I want to test a nullinterval with bayes. So the hypothesis I have is on the
absence of an effect. Group 1 and 2 do not differ in their mean (at least not beyond an
effect size of $\delta > 0.2$). However I am very unsure if my rural understanding of Bayesian Analasis brought me to the correct interpretation of my results.
I followed the instructions proided in the vignette for the
R package BayesFactor available here and also in this nice guide. However I am not sure if I am interpreting the resulting Bayes Factor correctly?
Here is some Simlulation Data
# Loading Packages
pacman::p_load(report, BayesFactor, tidyverse, see)
set.seed(333)
n1 <- 70
n2 <- 50
example <- data.frame(
treatment = factor(c(
rep("Treatment A", n1),
rep("Treatment B", n2)
)),
outcome = c(
rnorm(n = n1, mean = 7, sd = 18),
rnorm(n = n2, mean = 13, sd = 15)
)
)
And here the nullinterval bayes t-test
bfInterval <- ttestBF(
formula = outcome ~ treatment,
data = example,
nullInterval = c(-0.2, 0.2)
)
Is my understanding now correct that the variable bfinterval no contains two bayes factors?

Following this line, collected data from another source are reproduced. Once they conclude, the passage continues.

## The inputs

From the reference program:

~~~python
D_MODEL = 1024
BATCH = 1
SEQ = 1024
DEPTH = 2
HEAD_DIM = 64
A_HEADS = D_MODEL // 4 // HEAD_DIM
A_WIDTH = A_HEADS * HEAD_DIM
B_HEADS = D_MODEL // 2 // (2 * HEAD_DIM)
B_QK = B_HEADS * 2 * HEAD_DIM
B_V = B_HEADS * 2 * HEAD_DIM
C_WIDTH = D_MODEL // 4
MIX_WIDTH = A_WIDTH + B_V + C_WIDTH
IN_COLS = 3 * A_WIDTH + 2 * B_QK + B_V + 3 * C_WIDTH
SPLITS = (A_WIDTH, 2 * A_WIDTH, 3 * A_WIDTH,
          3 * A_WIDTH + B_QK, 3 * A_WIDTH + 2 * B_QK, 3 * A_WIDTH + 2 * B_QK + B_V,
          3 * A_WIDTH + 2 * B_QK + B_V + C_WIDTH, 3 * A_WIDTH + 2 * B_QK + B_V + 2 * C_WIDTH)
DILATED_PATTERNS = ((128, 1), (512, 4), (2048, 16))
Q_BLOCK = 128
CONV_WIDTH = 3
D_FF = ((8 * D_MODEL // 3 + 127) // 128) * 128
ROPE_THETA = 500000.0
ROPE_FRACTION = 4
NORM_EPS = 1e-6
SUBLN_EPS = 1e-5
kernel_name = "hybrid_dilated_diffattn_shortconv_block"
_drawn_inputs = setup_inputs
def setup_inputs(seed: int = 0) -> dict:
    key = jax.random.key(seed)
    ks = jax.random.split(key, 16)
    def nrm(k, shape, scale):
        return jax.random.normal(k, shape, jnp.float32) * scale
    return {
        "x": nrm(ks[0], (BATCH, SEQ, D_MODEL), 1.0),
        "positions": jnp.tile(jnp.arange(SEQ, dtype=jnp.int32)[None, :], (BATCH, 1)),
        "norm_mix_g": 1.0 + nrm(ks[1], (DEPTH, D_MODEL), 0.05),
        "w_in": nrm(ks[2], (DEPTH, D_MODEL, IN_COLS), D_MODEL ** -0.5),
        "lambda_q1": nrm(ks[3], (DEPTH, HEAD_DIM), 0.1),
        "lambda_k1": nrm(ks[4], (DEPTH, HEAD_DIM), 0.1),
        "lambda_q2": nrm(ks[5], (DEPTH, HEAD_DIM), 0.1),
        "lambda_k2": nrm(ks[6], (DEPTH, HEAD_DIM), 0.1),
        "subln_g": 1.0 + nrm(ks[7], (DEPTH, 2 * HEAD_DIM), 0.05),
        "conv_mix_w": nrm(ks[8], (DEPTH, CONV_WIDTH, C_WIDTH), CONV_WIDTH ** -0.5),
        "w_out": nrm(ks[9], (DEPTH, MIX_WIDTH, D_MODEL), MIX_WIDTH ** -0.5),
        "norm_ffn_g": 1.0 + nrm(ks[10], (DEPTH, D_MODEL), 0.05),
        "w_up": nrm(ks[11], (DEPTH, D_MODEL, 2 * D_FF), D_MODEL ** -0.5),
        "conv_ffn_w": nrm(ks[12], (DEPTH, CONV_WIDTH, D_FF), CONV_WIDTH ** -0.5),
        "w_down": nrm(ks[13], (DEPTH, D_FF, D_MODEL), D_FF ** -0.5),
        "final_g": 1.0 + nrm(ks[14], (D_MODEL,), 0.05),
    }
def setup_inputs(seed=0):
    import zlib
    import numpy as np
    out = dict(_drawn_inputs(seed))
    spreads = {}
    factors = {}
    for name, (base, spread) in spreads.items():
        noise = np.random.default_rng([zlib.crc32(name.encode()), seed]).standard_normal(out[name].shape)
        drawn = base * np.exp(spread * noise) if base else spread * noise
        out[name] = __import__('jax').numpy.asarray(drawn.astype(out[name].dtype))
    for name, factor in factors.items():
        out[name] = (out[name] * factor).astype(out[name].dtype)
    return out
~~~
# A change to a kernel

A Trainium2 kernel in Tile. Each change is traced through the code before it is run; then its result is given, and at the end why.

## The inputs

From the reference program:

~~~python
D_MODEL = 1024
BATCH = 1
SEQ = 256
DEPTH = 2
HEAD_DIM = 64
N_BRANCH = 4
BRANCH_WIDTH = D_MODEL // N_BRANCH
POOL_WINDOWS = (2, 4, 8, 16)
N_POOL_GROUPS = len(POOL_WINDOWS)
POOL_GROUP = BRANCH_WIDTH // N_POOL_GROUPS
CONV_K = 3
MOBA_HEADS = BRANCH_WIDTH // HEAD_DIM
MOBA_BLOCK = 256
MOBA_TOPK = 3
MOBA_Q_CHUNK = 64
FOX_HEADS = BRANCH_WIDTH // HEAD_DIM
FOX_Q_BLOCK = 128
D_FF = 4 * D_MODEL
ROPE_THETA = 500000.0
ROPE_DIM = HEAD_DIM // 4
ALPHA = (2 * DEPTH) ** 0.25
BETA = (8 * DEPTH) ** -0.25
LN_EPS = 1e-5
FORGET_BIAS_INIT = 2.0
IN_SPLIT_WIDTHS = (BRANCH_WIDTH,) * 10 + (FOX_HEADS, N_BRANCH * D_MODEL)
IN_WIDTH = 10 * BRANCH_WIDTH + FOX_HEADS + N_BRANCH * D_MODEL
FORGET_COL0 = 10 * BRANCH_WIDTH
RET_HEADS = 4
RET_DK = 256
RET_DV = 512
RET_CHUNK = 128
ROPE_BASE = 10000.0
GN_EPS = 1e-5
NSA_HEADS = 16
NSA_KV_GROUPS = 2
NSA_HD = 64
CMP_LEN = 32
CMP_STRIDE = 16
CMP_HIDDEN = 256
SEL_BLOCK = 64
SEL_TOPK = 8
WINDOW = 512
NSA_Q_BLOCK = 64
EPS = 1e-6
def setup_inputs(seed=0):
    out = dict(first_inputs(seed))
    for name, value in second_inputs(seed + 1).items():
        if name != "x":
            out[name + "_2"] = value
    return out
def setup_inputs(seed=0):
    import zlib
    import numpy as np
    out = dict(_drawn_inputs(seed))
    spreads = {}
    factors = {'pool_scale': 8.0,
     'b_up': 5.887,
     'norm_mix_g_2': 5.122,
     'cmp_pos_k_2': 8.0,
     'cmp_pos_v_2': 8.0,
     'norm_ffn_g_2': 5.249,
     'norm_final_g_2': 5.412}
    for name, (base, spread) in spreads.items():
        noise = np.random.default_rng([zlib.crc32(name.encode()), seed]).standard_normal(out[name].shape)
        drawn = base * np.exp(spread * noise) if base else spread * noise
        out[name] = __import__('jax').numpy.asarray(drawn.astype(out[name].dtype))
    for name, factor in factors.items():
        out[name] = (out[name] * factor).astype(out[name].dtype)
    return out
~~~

- One for the null-interval $|\delta| < 0.2 $ compared to the null-point and
- One for the complement $|\delta| > 0.2 $ of the null-interval to the null-point
And the complement (that there would be an effect > 0.2) is more likely, because BF $BF_1 = 0.18$ is farther away from 1, than the BF BF $BF_0 = 0.96$ for the null-interval? Would that be correct?
> bfInterval
Bayes factor analysis
--------------
[1] Alt., r=0.707 -0.2<d<0.2 : 0.9674333 ±0%
[2] Alt., r=0.707 !(-0.2<d<0.2) : 0.185251 ±0.01%
Against denominator:
Null, mu1-mu2 = 0
Bayes factor type: BFindepSample, JZS
Now if I want to know, if, given my data, the hypothesis that there is no effect $|\delta| < 0.2 $ is more likely than the complement (there is an effect, $|\delta| > 0.2 $ ) I can just divide the two BF since they have the same denominator correct?
> bfInterval[1] / bfInterval[2]
Bayes factor analysis
--------------
[1] Alt., r=0.707 -0.2<d<0.2 : 5.222284 ±0.01%
Against denominator:
Alternative, r = 0.707106781186548, mu =/= 0 !(-0.2<d<0.2)
Bayes factor type: BFindepSample, JZS
So this ($BF_{01} = 5.2$) would now mean, given my data, it is ~5 times more likely that there is no effect (bigger than 0.2) than that there is one, correct?
Also, beyond my insecurities in the interpretation I would like to know if the floor effect in the observed data could be problematic?